Answer: If the function is: f(x) = (x^2−3x−10)/(x−5) The function has no holes.
If the function is f(x) = x^2−3x−10/x−5 then the hole is at x = 0 (the left side goes up, and the right side goes down, as the numerator is a negative number)
Explanation:
I am not shure of what is the function, as you used no parentheses in it, so i will solve it for two different functions:
We have the function:
f(x) = (x^2−3x−10)/(x−5)
We want to find the "hole", this means that we want to find the value of x where the denominator is equal to zero.

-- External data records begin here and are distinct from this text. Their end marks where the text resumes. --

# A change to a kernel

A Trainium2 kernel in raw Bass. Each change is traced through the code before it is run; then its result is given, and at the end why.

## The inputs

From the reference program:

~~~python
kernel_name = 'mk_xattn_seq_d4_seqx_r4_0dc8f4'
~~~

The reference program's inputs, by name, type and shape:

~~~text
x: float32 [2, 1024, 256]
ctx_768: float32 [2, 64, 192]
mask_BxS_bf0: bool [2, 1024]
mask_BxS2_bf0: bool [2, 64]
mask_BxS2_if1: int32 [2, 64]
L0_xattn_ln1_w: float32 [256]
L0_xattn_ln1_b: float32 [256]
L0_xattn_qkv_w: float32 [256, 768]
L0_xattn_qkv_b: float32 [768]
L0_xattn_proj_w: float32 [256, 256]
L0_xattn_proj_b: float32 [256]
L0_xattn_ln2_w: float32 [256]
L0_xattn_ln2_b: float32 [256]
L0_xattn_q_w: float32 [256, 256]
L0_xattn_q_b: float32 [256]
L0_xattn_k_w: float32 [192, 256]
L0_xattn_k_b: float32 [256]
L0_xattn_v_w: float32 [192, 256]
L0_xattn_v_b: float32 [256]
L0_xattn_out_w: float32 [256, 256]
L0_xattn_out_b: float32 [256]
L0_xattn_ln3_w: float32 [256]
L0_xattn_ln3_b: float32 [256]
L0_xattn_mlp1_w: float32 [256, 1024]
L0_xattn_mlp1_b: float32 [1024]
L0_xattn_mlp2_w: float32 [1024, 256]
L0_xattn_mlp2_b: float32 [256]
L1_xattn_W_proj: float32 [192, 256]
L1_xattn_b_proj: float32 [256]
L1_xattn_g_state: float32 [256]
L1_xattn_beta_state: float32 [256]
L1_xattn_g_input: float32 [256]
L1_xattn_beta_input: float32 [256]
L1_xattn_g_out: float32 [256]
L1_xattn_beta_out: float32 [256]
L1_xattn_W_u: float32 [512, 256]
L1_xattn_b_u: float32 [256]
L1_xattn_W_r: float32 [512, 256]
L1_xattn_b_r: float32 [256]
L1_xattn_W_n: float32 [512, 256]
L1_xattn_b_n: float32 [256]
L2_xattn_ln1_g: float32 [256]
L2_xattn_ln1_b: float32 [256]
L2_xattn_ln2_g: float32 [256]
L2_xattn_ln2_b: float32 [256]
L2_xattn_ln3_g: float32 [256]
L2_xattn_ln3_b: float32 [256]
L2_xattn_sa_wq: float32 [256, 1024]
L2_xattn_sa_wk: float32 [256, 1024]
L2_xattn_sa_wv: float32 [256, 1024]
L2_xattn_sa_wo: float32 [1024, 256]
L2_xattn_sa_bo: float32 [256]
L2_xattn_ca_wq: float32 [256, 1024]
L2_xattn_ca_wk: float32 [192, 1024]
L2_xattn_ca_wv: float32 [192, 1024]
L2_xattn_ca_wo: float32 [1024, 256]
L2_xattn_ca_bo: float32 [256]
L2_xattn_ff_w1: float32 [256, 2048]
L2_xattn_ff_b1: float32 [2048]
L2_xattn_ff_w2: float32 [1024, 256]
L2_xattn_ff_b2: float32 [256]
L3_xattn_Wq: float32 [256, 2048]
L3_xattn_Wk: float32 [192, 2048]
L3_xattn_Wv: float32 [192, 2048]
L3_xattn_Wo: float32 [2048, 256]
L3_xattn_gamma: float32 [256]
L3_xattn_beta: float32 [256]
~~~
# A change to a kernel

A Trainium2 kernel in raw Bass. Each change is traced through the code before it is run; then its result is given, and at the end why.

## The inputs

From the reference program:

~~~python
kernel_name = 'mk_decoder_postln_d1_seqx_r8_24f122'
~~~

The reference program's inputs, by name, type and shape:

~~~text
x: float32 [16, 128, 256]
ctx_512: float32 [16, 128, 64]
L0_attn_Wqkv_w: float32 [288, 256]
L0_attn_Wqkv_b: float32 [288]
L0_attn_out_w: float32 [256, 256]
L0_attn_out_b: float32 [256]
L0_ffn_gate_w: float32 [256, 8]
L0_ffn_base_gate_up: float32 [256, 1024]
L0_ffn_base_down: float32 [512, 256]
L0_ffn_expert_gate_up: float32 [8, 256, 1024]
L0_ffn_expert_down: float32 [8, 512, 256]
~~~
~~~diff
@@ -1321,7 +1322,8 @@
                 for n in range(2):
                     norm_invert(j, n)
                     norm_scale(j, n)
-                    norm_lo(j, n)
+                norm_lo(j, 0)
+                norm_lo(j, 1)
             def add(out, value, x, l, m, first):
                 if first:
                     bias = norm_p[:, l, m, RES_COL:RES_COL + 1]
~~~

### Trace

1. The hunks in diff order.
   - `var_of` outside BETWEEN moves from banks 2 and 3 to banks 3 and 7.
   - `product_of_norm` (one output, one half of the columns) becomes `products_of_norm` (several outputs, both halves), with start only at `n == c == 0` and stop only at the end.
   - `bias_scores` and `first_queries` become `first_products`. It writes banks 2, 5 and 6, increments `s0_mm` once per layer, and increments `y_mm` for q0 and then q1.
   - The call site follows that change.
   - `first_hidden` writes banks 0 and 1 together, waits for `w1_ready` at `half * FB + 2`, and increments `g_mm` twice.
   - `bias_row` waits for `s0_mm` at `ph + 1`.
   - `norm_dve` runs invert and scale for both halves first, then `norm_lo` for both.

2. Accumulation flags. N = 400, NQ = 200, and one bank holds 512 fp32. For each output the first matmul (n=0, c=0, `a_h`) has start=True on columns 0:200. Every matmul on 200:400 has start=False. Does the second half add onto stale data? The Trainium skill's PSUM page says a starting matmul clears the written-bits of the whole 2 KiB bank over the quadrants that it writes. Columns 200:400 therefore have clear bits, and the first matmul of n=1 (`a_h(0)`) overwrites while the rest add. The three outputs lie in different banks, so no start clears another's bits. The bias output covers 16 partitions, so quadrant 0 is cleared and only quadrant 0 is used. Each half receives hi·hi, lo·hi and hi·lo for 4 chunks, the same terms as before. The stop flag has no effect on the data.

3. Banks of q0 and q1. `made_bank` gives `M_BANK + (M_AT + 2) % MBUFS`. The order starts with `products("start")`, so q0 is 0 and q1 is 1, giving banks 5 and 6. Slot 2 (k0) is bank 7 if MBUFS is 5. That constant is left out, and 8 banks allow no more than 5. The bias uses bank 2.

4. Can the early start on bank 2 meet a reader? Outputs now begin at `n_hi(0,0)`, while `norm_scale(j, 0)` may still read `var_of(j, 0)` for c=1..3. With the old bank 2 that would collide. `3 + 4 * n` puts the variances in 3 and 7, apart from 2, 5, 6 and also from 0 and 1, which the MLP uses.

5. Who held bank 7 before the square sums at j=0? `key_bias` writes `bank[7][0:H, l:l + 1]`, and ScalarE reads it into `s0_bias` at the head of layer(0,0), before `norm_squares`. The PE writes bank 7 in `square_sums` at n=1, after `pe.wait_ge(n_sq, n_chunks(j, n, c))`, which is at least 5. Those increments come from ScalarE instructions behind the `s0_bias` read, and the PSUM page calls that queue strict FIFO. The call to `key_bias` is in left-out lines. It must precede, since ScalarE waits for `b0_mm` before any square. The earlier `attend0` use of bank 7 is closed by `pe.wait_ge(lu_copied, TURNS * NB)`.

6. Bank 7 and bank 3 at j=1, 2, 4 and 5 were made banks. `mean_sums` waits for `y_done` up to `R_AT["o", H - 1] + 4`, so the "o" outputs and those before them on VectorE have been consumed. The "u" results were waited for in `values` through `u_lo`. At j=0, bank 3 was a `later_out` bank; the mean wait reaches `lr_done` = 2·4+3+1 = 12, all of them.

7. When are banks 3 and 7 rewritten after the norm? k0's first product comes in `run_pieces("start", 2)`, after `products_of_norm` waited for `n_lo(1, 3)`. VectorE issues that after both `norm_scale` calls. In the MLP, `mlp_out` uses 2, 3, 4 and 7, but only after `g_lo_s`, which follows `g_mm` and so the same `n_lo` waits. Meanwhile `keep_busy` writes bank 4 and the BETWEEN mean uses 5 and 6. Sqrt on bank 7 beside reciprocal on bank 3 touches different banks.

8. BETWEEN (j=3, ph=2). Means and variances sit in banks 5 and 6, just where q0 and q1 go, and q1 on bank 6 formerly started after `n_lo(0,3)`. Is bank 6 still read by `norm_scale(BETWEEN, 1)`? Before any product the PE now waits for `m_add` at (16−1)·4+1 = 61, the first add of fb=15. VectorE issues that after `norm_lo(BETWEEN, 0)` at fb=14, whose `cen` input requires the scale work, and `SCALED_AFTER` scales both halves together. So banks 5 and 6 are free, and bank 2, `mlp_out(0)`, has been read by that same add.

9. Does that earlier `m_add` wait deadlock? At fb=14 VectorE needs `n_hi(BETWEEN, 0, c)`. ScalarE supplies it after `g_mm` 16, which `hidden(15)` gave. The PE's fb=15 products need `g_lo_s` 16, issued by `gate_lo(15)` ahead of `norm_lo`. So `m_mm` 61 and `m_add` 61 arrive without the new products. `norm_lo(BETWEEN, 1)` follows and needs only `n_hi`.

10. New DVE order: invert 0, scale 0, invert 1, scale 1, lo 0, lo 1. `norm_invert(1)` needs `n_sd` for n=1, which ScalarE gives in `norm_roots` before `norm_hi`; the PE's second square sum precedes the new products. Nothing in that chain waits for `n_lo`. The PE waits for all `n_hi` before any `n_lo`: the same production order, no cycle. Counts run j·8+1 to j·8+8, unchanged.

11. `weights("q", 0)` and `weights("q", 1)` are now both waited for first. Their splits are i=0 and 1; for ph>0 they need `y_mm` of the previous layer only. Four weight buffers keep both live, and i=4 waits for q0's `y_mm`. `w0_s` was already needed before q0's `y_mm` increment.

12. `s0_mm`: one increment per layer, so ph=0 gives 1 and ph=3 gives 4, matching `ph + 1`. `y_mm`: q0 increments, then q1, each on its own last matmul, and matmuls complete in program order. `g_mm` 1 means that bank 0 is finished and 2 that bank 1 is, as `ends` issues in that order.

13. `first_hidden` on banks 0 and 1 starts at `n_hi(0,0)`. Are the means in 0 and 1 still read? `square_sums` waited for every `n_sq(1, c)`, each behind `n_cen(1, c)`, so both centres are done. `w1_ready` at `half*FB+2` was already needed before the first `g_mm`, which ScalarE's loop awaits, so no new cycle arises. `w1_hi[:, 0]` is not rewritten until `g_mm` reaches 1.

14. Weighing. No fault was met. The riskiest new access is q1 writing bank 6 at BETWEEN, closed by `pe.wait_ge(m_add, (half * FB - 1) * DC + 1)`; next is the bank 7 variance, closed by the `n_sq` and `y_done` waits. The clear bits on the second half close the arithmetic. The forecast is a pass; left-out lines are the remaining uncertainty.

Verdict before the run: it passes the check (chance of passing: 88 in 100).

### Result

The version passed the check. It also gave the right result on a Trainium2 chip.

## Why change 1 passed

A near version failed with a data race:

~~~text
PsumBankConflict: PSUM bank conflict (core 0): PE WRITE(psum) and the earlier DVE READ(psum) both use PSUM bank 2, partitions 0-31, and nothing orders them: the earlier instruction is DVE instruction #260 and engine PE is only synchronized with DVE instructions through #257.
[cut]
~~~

If you look at the function, is easy to think that in x = 5 the denominator will be equal to zero, but we need to prove it.
First, we need to see if the numerator part is also zero when x = 5.
so
5^2 - 3*x - 10 = 25 -15 - 10 = 0
Ok, let's find the other root of the quadratic function:
x^2 - 3*x - 10 = (x - 5)*(x - b) = x^2 - (b + 5)*x + (b*5)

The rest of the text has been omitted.